New subject: [libvirt] [PATCH V1 2/4] Create rules for each member of a list
This patch extends the NWFilter driver for Linux (ebiptables) to create
rules for each member of a previously introduced list. If for example
an attribute value looks like this:
IP = [10.0.0.1, 10.0.0.2, 10.0.0.3]
then 3 rules will be generated for a rule accessing the variable 'IP',
one for each member of the list. The effect of this is that this now
allows for filtering for multiple values in one field. This can then be
used to support for filtering/allowing of multiple IP addresses per
interface.
An interator is introduced that extracts each member of a list and
puts it into a hash table which then is passed to the function creating
a rule. For the above example the iterator would cause 3 loops.
Signed-off-by: Stefan Berger <stefanb(a)linux.vnet.ibm.com>
---
src/conf/nwfilter_params.c | 146 ++++++++++++++++++++++++++++++
src/conf/nwfilter_params.h | 25 +++++
src/libvirt_private.syms | 4
src/nwfilter/nwfilter_ebiptables_driver.c | 44 ++++++++-
4 files changed, 218 insertions(+), 1 deletion(-)

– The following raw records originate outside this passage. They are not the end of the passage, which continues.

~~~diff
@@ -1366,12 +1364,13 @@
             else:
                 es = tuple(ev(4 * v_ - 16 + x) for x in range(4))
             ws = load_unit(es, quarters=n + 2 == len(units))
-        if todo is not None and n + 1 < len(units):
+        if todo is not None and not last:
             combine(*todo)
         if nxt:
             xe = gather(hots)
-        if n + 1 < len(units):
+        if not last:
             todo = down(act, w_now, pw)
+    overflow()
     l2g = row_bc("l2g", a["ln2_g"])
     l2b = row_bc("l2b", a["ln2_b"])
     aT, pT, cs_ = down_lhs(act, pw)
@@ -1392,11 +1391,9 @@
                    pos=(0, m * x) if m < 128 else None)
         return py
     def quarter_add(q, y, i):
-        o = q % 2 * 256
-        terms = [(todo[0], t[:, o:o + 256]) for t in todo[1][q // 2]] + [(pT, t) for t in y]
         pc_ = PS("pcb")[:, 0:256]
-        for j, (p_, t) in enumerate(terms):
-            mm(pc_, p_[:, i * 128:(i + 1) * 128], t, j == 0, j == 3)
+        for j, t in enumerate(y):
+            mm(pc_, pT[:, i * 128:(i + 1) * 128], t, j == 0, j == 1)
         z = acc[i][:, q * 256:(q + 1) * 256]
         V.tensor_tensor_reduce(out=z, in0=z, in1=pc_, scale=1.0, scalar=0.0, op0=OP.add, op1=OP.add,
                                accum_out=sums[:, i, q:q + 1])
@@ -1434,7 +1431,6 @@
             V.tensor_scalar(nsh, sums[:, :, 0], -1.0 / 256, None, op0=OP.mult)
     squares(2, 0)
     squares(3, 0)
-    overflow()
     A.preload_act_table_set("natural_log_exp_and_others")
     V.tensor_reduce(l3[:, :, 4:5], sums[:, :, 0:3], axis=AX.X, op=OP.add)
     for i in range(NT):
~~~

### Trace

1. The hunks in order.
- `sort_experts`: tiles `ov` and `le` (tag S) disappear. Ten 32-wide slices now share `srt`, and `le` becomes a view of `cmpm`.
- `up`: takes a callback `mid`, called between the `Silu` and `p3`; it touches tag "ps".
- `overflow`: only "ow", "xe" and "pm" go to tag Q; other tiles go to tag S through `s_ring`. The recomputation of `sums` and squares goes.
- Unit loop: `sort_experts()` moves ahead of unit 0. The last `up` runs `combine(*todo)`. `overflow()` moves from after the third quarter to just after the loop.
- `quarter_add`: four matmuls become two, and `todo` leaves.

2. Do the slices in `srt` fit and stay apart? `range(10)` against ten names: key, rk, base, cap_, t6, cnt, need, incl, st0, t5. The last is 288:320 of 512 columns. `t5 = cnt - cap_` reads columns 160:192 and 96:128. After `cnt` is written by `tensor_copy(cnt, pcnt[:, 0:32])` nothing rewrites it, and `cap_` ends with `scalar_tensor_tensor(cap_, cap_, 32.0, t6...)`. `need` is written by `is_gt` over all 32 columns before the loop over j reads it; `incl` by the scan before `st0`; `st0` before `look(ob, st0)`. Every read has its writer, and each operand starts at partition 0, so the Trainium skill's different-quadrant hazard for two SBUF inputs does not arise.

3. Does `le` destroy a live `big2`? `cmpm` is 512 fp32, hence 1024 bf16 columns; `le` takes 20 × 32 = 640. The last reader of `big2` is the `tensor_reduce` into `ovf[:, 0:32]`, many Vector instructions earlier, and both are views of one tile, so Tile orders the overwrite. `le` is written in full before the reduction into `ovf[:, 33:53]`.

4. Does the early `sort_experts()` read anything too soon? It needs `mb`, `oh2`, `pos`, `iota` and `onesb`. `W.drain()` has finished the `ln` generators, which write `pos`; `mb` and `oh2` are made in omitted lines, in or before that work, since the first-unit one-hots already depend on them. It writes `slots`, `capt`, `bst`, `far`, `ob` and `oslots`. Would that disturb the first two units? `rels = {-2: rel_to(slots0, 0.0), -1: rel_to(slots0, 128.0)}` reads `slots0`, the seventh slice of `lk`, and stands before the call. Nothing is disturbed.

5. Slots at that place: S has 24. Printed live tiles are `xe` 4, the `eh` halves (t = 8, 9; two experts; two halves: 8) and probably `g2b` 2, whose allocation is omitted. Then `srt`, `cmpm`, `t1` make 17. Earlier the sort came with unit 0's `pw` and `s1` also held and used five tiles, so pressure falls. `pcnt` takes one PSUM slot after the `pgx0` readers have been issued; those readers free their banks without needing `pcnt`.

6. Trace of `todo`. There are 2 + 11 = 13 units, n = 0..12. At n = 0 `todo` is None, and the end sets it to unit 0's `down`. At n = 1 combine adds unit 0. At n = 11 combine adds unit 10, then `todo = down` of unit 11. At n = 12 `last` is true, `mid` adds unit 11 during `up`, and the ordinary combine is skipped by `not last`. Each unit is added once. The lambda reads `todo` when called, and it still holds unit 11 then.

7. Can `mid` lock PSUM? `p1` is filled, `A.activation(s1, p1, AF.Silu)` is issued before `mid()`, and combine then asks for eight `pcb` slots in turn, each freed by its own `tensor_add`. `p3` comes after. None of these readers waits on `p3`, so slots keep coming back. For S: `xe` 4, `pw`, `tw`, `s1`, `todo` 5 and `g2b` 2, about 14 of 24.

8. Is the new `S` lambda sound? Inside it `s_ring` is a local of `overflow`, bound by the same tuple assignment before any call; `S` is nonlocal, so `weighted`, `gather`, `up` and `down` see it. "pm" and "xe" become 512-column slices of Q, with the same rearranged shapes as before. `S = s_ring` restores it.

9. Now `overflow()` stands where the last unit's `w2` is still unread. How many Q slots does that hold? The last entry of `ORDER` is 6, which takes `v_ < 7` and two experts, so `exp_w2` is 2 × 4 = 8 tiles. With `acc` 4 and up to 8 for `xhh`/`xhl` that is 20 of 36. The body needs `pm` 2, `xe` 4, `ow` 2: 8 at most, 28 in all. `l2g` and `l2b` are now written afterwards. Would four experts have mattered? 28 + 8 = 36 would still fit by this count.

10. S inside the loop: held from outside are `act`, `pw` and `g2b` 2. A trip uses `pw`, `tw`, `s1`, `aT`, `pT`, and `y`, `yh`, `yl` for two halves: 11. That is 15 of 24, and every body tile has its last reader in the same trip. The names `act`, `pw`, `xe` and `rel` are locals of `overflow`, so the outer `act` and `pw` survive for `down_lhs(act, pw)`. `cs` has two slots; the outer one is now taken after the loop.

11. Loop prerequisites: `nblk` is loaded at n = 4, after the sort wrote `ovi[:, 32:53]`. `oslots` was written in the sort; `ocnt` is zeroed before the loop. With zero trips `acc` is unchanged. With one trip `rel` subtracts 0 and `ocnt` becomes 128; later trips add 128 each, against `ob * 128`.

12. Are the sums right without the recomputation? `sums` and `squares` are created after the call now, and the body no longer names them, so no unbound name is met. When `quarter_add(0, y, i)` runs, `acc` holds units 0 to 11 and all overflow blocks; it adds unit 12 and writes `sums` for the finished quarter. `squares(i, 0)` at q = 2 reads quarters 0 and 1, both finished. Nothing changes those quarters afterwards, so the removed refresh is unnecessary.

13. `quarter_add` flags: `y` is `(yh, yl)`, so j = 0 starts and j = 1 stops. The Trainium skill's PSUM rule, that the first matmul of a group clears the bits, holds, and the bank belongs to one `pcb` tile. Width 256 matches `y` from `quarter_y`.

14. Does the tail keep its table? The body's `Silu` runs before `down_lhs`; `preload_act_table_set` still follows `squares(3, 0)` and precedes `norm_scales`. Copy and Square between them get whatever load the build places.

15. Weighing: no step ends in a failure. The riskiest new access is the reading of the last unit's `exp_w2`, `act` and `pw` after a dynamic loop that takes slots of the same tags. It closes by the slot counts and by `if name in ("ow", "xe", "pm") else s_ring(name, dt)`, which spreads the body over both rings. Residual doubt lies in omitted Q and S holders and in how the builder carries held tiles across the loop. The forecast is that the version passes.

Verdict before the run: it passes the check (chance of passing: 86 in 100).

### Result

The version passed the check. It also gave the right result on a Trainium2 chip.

Index: libvirt-acl/src/nwfilter/nwfilter_ebiptables_driver.c
===================================================================
--- libvirt-acl.orig/src/nwfilter/nwfilter_ebiptables_driver.c
+++ libvirt-acl/src/nwfilter/nwfilter_ebiptables_driver.c
@@ -2513,6 +2513,48 @@ ebiptablesCreateRuleInstance(virConnectP
return rc;
}
+static int
+ebiptablesCreateRuleInstanceCombinations(
+ virConnectPtr conn ATTRIBUTE_UNUSED,
+ enum virDomainNetType nettype ATTRIBUTE_UNUSED,
+ virNWFilterDefPtr nwfilter,
+ virNWFilterRuleDefPtr rule,
+ const char *ifname,
+ virNWFilterHashTablePtr vars,
+ virNWFilterRuleInstPtr res)
+{
+ int rc = 0;
+ virNWFilterVarCombIterPtr iter;
+ virNWFilterHashTablePtr itervars;
+
+ /* rule->vars holds all the variables names that this rule will access.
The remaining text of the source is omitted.